それでもこの本から溢れて止まない静謐さとは、気高さとは、清潔さとは、ナンダロウか? それはきっと、これを読む私たち、そしてこれを書くR・ブラウンの「願い」であり、「祈り」であり、立ち向かう「覚悟」のようなものではないだろうか。その「心」が溢れているからではないだろうか。
彼女は、いつでも「心」と「体」を分けている。その行為を私は支持したい。「体」に起こったことを記す時の、彼女の言葉が好きなのだ。そこに「心」を挟み込まない。いつでも「心」は後から付いてくる。そして彼女の「目線」が好きなのだ。何物にも動じない、フラットなその視線。残酷なまでのその視線を、私はひどく誠実に感じるのだ。私もいつかそんな「視線」を持ちたいと思うのだ。
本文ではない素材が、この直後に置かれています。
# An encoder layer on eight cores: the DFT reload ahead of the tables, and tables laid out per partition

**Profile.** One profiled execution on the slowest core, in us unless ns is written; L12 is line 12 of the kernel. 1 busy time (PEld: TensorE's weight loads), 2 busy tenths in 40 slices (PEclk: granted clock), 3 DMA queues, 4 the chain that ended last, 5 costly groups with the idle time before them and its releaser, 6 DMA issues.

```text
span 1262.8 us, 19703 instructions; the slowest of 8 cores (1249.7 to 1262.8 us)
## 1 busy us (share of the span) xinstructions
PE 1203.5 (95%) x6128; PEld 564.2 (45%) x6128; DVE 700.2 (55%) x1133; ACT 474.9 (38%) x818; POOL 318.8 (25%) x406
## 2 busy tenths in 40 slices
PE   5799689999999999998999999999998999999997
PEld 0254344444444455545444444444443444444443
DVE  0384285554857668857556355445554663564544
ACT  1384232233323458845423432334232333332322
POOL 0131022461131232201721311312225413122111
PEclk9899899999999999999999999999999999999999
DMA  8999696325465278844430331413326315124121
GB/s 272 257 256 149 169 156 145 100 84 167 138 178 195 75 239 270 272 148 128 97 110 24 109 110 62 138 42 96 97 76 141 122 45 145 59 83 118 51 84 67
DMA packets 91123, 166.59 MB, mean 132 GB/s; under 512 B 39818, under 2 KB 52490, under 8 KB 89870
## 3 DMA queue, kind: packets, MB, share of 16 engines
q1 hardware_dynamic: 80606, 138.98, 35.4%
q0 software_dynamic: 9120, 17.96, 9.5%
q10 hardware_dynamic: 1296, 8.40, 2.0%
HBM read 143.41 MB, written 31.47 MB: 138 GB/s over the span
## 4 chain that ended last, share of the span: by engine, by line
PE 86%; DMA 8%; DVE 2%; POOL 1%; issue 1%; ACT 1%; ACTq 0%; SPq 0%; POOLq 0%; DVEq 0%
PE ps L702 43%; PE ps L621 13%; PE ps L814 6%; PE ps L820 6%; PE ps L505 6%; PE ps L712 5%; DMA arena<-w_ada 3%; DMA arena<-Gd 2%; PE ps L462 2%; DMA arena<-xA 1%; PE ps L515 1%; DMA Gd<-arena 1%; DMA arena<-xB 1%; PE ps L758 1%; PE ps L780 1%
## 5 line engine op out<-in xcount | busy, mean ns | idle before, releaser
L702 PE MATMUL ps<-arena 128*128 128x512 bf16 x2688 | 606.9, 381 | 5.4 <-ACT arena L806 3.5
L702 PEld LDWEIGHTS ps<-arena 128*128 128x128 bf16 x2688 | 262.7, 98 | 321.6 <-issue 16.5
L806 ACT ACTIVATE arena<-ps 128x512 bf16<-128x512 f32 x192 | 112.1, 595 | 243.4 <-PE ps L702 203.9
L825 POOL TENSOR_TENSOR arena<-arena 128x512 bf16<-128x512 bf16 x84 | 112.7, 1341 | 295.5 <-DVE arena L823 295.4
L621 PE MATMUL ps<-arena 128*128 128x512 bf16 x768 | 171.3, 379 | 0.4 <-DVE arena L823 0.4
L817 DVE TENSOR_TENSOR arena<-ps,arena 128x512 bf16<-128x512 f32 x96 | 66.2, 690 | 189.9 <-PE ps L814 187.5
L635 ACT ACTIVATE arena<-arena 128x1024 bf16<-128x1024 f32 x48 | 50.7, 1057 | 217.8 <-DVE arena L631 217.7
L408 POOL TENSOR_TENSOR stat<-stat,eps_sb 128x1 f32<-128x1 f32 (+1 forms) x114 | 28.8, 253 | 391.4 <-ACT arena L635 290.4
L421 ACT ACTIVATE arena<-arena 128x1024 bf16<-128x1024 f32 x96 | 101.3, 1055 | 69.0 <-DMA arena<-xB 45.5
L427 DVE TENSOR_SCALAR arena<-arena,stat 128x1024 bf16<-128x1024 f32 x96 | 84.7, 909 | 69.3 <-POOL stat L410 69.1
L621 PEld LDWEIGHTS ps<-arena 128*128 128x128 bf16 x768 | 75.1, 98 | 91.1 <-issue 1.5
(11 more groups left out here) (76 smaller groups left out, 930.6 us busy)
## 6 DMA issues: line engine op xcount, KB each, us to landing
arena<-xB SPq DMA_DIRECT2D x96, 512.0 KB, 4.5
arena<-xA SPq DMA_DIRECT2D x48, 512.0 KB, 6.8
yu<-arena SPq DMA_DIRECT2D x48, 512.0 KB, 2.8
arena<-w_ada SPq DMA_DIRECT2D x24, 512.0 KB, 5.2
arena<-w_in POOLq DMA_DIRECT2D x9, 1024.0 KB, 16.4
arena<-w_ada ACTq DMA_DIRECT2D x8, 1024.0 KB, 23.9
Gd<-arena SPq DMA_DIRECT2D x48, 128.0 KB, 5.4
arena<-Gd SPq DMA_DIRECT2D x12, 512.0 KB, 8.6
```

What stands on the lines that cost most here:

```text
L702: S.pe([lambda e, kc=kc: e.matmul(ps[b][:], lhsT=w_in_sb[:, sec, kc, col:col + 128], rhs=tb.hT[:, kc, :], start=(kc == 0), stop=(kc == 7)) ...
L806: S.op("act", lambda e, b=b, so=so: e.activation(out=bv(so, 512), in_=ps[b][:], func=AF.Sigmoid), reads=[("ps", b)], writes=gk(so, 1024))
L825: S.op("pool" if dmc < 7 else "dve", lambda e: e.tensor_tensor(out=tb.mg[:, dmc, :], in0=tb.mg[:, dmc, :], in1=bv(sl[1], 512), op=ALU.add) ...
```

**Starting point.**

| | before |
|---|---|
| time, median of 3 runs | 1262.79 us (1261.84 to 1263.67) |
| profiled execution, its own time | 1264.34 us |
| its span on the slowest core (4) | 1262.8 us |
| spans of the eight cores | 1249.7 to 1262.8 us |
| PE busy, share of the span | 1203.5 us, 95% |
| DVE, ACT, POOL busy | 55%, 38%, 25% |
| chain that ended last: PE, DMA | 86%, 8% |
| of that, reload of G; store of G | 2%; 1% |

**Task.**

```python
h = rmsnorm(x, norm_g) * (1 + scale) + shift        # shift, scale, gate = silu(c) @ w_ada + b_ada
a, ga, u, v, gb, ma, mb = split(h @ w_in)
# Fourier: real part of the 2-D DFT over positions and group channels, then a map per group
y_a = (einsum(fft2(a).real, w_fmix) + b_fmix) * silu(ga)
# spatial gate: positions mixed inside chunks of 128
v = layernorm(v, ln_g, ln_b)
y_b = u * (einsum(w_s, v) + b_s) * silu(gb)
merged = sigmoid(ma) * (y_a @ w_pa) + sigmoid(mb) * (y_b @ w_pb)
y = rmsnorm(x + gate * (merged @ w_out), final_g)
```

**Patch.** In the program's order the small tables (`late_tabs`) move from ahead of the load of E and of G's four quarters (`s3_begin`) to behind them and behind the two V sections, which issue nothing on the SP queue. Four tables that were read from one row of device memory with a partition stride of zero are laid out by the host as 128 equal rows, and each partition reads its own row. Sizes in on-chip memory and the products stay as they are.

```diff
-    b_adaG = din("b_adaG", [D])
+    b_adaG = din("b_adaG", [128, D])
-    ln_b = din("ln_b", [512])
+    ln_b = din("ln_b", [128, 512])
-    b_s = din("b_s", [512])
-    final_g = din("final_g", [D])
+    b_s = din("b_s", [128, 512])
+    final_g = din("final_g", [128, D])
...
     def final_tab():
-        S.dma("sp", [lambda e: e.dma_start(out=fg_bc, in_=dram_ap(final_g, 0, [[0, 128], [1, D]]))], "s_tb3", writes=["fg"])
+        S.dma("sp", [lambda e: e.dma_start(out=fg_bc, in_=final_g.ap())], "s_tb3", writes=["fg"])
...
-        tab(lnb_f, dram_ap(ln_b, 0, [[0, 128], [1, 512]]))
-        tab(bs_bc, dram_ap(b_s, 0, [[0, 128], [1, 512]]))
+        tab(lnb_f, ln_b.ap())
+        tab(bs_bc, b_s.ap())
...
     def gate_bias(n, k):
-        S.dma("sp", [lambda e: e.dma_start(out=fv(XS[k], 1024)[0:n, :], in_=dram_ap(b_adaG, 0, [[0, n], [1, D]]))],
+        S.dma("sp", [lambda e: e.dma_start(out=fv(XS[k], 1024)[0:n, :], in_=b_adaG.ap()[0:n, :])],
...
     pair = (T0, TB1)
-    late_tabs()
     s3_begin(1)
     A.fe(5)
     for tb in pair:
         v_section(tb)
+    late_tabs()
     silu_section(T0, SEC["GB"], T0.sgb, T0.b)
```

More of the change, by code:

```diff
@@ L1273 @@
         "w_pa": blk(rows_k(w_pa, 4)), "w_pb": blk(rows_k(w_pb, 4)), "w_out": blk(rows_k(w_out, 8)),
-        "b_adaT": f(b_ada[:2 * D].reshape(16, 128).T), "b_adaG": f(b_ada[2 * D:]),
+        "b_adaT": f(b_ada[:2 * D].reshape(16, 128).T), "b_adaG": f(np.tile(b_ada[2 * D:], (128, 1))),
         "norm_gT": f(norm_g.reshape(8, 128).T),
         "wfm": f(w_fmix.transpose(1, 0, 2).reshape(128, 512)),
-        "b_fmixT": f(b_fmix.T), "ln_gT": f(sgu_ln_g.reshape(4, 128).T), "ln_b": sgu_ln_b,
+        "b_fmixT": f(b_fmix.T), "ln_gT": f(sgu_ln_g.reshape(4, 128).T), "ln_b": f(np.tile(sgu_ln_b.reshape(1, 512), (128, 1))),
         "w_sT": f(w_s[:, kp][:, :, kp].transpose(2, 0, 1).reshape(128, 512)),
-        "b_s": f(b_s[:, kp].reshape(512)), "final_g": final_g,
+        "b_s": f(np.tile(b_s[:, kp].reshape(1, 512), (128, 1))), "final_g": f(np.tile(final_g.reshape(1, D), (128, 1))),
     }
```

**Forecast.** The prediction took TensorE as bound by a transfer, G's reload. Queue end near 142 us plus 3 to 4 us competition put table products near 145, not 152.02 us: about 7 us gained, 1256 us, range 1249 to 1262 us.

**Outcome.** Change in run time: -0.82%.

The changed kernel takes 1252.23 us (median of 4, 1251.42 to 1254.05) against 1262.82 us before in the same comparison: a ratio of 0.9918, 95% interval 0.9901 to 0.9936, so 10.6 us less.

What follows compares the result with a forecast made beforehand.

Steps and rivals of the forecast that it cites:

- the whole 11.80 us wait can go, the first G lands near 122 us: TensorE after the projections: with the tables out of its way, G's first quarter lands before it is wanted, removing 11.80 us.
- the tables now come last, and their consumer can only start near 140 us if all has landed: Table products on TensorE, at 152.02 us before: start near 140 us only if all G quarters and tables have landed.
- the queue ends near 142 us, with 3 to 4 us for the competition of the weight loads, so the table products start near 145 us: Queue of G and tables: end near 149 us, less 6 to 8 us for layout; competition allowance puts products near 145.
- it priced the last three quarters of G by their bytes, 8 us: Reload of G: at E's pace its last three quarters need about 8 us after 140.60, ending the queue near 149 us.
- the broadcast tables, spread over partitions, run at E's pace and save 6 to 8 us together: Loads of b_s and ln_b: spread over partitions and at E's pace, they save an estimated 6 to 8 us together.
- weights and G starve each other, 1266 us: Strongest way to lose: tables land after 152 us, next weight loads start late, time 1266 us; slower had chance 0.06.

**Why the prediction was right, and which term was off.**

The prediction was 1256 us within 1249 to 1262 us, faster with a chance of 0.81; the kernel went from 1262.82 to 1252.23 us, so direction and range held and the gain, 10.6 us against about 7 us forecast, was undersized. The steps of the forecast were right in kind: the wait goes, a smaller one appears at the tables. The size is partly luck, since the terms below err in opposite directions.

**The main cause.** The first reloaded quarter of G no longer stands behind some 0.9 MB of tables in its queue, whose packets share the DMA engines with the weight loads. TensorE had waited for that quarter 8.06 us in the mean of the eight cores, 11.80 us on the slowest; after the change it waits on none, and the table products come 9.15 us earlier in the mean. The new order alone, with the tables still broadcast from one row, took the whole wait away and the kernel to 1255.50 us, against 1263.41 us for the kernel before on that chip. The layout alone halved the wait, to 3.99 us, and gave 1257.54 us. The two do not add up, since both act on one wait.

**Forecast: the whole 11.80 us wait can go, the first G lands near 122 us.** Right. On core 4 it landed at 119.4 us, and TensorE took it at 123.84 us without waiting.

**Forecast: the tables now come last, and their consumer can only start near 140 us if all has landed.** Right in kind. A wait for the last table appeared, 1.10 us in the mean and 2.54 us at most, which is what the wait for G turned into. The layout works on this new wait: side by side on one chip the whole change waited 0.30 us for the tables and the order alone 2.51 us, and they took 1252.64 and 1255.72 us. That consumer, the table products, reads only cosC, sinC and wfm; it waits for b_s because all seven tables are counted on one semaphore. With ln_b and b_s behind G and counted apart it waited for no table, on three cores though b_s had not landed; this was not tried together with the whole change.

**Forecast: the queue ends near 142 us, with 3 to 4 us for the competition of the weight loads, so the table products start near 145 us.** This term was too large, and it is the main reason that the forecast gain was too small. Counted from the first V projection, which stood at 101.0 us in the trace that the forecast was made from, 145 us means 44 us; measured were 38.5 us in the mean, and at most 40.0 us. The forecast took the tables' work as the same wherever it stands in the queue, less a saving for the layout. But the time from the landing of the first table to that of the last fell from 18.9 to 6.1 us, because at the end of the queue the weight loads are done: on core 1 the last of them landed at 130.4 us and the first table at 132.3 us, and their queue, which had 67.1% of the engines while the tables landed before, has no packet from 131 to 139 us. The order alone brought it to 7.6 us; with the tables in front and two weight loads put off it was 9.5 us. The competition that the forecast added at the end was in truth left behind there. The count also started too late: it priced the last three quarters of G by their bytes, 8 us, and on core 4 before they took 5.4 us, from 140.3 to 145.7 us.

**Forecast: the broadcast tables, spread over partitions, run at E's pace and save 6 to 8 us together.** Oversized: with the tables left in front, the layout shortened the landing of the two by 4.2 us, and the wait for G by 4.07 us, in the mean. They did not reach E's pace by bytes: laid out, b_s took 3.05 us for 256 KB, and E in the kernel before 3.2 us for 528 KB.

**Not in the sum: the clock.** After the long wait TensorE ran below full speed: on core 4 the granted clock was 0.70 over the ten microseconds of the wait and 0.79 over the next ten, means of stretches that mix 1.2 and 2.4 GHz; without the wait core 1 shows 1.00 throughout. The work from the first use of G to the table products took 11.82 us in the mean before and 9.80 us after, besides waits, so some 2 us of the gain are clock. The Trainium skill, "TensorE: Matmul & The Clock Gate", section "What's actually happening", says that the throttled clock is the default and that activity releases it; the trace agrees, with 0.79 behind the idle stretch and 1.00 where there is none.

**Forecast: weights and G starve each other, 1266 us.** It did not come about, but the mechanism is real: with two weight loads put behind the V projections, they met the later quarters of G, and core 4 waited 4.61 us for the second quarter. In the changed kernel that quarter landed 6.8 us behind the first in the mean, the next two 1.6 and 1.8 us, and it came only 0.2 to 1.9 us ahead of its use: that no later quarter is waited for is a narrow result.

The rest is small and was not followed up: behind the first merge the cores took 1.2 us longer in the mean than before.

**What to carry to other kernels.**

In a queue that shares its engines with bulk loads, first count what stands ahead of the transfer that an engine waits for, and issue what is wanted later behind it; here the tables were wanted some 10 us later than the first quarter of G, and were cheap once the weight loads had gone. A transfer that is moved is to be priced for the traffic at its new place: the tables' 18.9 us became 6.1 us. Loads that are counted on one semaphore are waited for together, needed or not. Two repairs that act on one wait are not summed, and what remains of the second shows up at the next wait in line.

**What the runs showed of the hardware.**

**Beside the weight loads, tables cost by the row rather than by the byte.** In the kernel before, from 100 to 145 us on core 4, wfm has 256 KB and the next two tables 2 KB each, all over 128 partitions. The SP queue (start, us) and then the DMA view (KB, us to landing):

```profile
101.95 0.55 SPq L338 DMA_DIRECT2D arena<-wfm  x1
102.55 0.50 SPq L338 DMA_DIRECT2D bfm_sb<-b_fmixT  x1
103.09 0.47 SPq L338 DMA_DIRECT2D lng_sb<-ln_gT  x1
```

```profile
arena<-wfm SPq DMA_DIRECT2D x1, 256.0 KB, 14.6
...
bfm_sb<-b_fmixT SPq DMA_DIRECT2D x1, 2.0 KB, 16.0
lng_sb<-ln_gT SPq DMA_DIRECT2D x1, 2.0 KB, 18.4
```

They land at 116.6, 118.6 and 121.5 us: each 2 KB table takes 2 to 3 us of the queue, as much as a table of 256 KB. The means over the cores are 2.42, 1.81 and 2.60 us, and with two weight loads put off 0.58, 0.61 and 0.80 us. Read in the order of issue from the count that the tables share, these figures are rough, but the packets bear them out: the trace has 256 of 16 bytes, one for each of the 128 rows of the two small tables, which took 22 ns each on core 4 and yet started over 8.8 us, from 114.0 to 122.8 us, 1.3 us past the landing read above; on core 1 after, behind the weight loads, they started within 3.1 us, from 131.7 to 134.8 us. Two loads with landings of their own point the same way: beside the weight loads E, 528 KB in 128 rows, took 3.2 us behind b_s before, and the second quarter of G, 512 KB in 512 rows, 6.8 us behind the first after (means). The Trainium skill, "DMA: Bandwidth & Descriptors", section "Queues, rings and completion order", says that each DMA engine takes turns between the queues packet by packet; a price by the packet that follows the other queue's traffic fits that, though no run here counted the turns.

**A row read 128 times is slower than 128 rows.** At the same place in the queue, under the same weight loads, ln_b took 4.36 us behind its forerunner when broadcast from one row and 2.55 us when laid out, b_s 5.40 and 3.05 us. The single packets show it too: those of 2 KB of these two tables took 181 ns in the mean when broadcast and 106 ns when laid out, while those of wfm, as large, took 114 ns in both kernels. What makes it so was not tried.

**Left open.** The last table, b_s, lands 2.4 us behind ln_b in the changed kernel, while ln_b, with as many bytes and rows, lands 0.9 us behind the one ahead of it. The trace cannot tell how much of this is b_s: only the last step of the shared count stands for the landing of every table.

そして「仕事」に向かうわたしといえば、いつだってひどく具体的なのだ。 とにかく「体」を清潔にさっぱりとさせること。静かにゆったりと過ごさせること。出来うる限りの不快を取り除くこと。一緒にいること。 それが,少しでも「楽」に繋がることを祈りながら。私に出来ることは、やはりそれぐらいのことなのだ。人が出来ることは、いつだってつくづくと小さいのだ。


「私たちから見れば、母が死んでいくというのは、体が震え、汗をかく、そういう出来事だった。でもそれはあくまで体の試練すぎなかったのだと私は思いたい。母のどこかほかの部分は、何か別のものによって助けられていたと私は信じたい。何か優しいものによって母が助けられていたと私は信じたい」



そしてわたしも信じたいのです。 わたしが介護している人たちの試練が「体」に起こっているものであるということを。 ほかの部分は、何か別のものに助けられているということを。 優しいものによって助けられ、温かい所に向かっているということを。 そしてその人が、いつまでもその人であり続けることを。 祈ってやまないのです。